▶ What is needed:
When you return the entries, keep every word and mark exactly as it is.

▶ Input material:
□ □ □
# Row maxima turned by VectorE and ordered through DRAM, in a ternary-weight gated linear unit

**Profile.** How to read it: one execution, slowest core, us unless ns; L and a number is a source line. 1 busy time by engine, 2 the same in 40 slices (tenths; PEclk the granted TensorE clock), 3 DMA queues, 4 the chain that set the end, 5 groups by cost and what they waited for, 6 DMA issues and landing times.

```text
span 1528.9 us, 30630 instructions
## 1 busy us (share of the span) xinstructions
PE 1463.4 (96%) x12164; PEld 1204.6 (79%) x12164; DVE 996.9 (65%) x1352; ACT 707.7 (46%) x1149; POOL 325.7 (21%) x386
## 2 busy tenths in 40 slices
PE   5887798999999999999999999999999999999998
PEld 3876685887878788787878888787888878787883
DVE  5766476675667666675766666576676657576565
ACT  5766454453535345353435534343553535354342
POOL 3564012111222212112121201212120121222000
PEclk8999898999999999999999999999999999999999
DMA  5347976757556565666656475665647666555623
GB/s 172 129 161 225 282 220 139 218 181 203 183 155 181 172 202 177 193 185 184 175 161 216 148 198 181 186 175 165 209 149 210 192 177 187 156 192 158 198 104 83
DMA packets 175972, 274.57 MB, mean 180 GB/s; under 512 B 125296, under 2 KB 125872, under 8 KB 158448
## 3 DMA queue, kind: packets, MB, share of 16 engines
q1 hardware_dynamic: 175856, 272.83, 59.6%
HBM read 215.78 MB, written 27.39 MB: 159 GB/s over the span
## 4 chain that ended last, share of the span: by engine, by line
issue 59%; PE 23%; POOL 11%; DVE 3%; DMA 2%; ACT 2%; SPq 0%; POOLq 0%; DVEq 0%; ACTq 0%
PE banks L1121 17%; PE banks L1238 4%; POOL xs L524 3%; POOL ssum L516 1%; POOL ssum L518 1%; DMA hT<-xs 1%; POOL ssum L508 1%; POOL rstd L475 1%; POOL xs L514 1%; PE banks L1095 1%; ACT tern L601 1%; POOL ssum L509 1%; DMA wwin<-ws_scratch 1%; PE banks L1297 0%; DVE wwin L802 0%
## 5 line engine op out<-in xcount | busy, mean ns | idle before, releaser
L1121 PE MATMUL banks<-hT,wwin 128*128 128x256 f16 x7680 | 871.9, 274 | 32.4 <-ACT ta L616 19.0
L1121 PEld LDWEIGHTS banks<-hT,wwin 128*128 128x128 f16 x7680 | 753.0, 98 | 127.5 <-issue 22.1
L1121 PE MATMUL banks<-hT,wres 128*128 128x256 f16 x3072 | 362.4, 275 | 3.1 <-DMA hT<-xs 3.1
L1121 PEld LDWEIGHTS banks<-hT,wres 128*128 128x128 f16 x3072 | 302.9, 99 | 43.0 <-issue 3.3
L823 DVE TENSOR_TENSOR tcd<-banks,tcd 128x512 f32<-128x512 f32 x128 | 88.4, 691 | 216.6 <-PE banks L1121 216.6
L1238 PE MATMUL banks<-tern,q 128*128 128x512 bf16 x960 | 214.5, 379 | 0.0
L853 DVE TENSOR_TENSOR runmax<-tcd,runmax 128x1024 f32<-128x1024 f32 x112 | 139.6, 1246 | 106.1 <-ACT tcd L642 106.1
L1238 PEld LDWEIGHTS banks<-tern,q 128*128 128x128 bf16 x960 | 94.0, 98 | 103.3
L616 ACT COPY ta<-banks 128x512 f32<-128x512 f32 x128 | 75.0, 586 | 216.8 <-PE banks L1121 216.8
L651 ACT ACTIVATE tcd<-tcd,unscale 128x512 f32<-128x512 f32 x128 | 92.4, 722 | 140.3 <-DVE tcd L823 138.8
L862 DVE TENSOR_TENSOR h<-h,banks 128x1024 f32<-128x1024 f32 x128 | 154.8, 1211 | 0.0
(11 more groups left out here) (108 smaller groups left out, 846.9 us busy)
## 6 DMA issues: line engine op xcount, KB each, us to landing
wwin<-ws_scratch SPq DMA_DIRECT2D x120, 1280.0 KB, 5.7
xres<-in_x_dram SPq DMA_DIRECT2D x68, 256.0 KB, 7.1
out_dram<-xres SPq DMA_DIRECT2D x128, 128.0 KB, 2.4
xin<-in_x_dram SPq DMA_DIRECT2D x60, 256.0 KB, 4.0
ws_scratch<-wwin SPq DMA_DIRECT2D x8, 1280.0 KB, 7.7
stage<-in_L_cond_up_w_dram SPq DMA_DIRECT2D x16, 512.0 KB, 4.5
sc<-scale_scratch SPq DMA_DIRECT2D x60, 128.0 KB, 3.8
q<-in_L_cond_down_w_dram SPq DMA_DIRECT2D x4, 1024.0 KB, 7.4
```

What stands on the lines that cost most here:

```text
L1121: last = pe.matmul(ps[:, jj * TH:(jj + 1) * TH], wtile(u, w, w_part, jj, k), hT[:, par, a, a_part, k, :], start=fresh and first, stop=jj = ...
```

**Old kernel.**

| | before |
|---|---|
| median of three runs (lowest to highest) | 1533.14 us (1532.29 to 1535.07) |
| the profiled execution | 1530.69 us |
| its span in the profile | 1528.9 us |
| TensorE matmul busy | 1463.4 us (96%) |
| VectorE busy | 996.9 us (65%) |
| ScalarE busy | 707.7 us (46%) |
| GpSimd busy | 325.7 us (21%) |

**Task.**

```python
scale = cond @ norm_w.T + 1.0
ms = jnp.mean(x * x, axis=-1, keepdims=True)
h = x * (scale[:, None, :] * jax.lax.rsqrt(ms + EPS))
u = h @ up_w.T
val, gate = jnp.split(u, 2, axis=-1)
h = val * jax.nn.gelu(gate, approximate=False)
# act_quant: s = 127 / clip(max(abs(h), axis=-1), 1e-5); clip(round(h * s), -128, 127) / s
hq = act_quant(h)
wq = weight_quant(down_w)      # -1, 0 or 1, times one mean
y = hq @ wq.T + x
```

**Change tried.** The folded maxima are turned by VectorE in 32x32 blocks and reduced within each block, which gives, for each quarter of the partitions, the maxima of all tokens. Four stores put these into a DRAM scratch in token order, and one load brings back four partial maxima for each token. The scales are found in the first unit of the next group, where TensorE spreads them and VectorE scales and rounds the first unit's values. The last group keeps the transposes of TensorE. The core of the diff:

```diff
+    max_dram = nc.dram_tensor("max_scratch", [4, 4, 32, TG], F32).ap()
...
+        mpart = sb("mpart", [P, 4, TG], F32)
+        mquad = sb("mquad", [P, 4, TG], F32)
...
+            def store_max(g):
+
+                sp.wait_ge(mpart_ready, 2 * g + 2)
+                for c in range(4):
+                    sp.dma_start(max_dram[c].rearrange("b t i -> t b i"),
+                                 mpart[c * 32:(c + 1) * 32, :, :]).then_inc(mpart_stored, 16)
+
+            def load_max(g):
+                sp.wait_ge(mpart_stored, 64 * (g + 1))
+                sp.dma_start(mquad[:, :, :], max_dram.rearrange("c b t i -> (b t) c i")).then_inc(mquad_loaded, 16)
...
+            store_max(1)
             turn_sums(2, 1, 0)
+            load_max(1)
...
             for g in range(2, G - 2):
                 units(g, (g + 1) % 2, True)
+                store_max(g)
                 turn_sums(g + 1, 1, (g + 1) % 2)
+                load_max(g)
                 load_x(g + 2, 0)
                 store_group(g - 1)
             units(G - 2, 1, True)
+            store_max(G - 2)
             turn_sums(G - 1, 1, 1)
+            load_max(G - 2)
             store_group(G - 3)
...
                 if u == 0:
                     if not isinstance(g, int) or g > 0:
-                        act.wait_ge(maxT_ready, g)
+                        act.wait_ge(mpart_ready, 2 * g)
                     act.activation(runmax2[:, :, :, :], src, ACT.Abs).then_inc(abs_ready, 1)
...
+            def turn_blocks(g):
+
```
□ □ □
▶ Answer to the exercise:
# Row maxima turned by VectorE and ordered through DRAM, in a ternary-weight gated linear unit

**Profile.** How to read it: one execution, slowest core, us unless ns; L and a number is a source line. 1 busy time by engine, 2 the same in 40 slices (tenths; PEclk the granted TensorE clock), 3 DMA queues, 4 the chain that set the end, 5 groups by cost and what they waited for, 6 DMA issues and landing times.

```text
span 1528.9 us, 30630 instructions
## 1 busy us (share of the span) xinstructions
PE 1463.4 (96%) x12164; PEld 1204.6 (79%) x12164; DVE 996.9 (65%) x1352; ACT 707.7 (46%) x1149; POOL 325.7 (21%) x386
## 2 busy tenths in 40 slices
PE   5887798999999999999999999999999999999998
PEld 3876685887878788787878888787888878787883
DVE  5766476675667666675766666576676657576565
ACT  5766454453535345353435534343553535354342
POOL 3564012111222212112121201212120121222000
PEclk8999898999999999999999999999999999999999
DMA  5347976757556565666656475665647666555623
GB/s 172 129 161 225 282 220 139 218 181 203 183 155 181 172 202 177 193 185 184 175 161 216 148 198 181 186 175 165 209 149 210 192 177 187 156 192 158 198 104 83
DMA packets 175972, 274.57 MB, mean 180 GB/s; under 512 B 125296, under 2 KB 125872, under 8 KB 158448
## 3 DMA queue, kind: packets, MB, share of 16 engines
q1 hardware_dynamic: 175856, 272.83, 59.6%
HBM read 215.78 MB, written 27.39 MB: 159 GB/s over the span
## 4 chain that ended last, share of the span: by engine, by line
issue 59%; PE 23%; POOL 11%; DVE 3%; DMA 2%; ACT 2%; SPq 0%; POOLq 0%; DVEq 0%; ACTq 0%
PE banks L1121 17%; PE banks L1238 4%; POOL xs L524 3%; POOL ssum L516 1%; POOL ssum L518 1%; DMA hT<-xs 1%; POOL ssum L508 1%; POOL rstd L475 1%; POOL xs L514 1%; PE banks L1095 1%; ACT tern L601 1%; POOL ssum L509 1%; DMA wwin<-ws_scratch 1%; PE banks L1297 0%; DVE wwin L802 0%
## 5 line engine op out<-in xcount | busy, mean ns | idle before, releaser
L1121 PE MATMUL banks<-hT,wwin 128*128 128x256 f16 x7680 | 871.9, 274 | 32.4 <-ACT ta L616 19.0
L1121 PEld LDWEIGHTS banks<-hT,wwin 128*128 128x128 f16 x7680 | 753.0, 98 | 127.5 <-issue 22.1
L1121 PE MATMUL banks<-hT,wres 128*128 128x256 f16 x3072 | 362.4, 275 | 3.1 <-DMA hT<-xs 3.1
L1121 PEld LDWEIGHTS banks<-hT,wres 128*128 128x128 f16 x3072 | 302.9, 99 | 43.0 <-issue 3.3
L823 DVE TENSOR_TENSOR tcd<-banks,tcd 128x512 f32<-128x512 f32 x128 | 88.4, 691 | 216.6 <-PE banks L1121 216.6
L1238 PE MATMUL banks<-tern,q 128*128 128x512 bf16 x960 | 214.5, 379 | 0.0
L853 DVE TENSOR_TENSOR runmax<-tcd,runmax 128x1024 f32<-128x1024 f32 x112 | 139.6, 1246 | 106.1 <-ACT tcd L642 106.1
L1238 PEld LDWEIGHTS banks<-tern,q 128*128 128x128 bf16 x960 | 94.0, 98 | 103.3
L616 ACT COPY ta<-banks 128x512 f32<-128x512 f32 x128 | 75.0, 586 | 216.8 <-PE banks L1121 216.8
L651 ACT ACTIVATE tcd<-tcd,unscale 128x512 f32<-128x512 f32 x128 | 92.4, 722 | 140.3 <-DVE tcd L823 138.8
L862 DVE TENSOR_TENSOR h<-h,banks 128x1024 f32<-128x1024 f32 x128 | 154.8, 1211 | 0.0
(11 more groups left out here) (108 smaller groups left out, 846.9 us busy)
## 6 DMA issues: line engine op xcount, KB each, us to landing
wwin<-ws_scratch SPq DMA_DIRECT2D x120, 1280.0 KB, 5.7
xres<-in_x_dram SPq DMA_DIRECT2D x68, 256.0 KB, 7.1
out_dram<-xres SPq DMA_DIRECT2D x128, 128.0 KB, 2.4
xin<-in_x_dram SPq DMA_DIRECT2D x60, 256.0 KB, 4.0
ws_scratch<-wwin SPq DMA_DIRECT2D x8, 1280.0 KB, 7.7
stage<-in_L_cond_up_w_dram SPq DMA_DIRECT2D x16, 512.0 KB, 4.5
sc<-scale_scratch SPq DMA_DIRECT2D x60, 128.0 KB, 3.8
q<-in_L_cond_down_w_dram SPq DMA_DIRECT2D x4, 1024.0 KB, 7.4
```

What stands on the lines that cost most here:

```text
L1121: last = pe.matmul(ps[:, jj * TH:(jj + 1) * TH], wtile(u, w, w_part, jj, k), hT[:, par, a, a_part, k, :], start=fresh and first, stop=jj = ...
```

**Old kernel.**

| | before |
|---|---|
| median of three runs (lowest to highest) | 1533.14 us (1532.29 to 1535.07) |
| the profiled execution | 1530.69 us |
| its span in the profile | 1528.9 us |
| TensorE matmul busy | 1463.4 us (96%) |
| VectorE busy | 996.9 us (65%) |
| ScalarE busy | 707.7 us (46%) |
| GpSimd busy | 325.7 us (21%) |

**Task.**

```python
scale = cond @ norm_w.T + 1.0
ms = jnp.mean(x * x, axis=-1, keepdims=True)
h = x * (scale[:, None, :] * jax.lax.rsqrt(ms + EPS))
u = h @ up_w.T
val, gate = jnp.split(u, 2, axis=-1)
h = val * jax.nn.gelu(gate, approximate=False)
# act_quant: s = 127 / clip(max(abs(h), axis=-1), 1e-5); clip(round(h * s), -128, 127) / s
hq = act_quant(h)
wq = weight_quant(down_w)      # -1, 0 or 1, times one mean
y = hq @ wq.T + x
```

**Change tried.** The folded maxima are turned by VectorE in 32x32 blocks and reduced within each block, which gives, for each quarter of the partitions, the maxima of all tokens. Four stores put these into a DRAM scratch in token order, and one load brings back four partial maxima for each token. The scales are found in the first unit of the next group, where TensorE spreads them and VectorE scales and rounds the first unit's values. The last group keeps the transposes of TensorE. The core of the diff:

```diff
+    max_dram = nc.dram_tensor("max_scratch", [4, 4, 32, TG], F32).ap()
...
+        mpart = sb("mpart", [P, 4, TG], F32)
+        mquad = sb("mquad", [P, 4, TG], F32)
...
+            def store_max(g):
+
+                sp.wait_ge(mpart_ready, 2 * g + 2)
+                for c in range(4):
+                    sp.dma_start(max_dram[c].rearrange("b t i -> t b i"),
+                                 mpart[c * 32:(c + 1) * 32, :, :]).then_inc(mpart_stored, 16)
+
+            def load_max(g):
+                sp.wait_ge(mpart_stored, 64 * (g + 1))
+                sp.dma_start(mquad[:, :, :], max_dram.rearrange("c b t i -> (b t) c i")).then_inc(mquad_loaded, 16)
...
+            store_max(1)
             turn_sums(2, 1, 0)
+            load_max(1)
...
             for g in range(2, G - 2):
                 units(g, (g + 1) % 2, True)
+                store_max(g)
                 turn_sums(g + 1, 1, (g + 1) % 2)
+                load_max(g)
                 load_x(g + 2, 0)
                 store_group(g - 1)
             units(G - 2, 1, True)
+            store_max(G - 2)
             turn_sums(G - 1, 1, 1)
+            load_max(G - 2)
             store_group(G - 3)
...
                 if u == 0:
                     if not isinstance(g, int) or g > 0:
-                        act.wait_ge(maxT_ready, g)
+                        act.wait_ge(mpart_ready, 2 * g)
                     act.activation(runmax2[:, :, :, :], src, ACT.Abs).then_inc(abs_ready, 1)
...
+            def turn_blocks(g):
+
```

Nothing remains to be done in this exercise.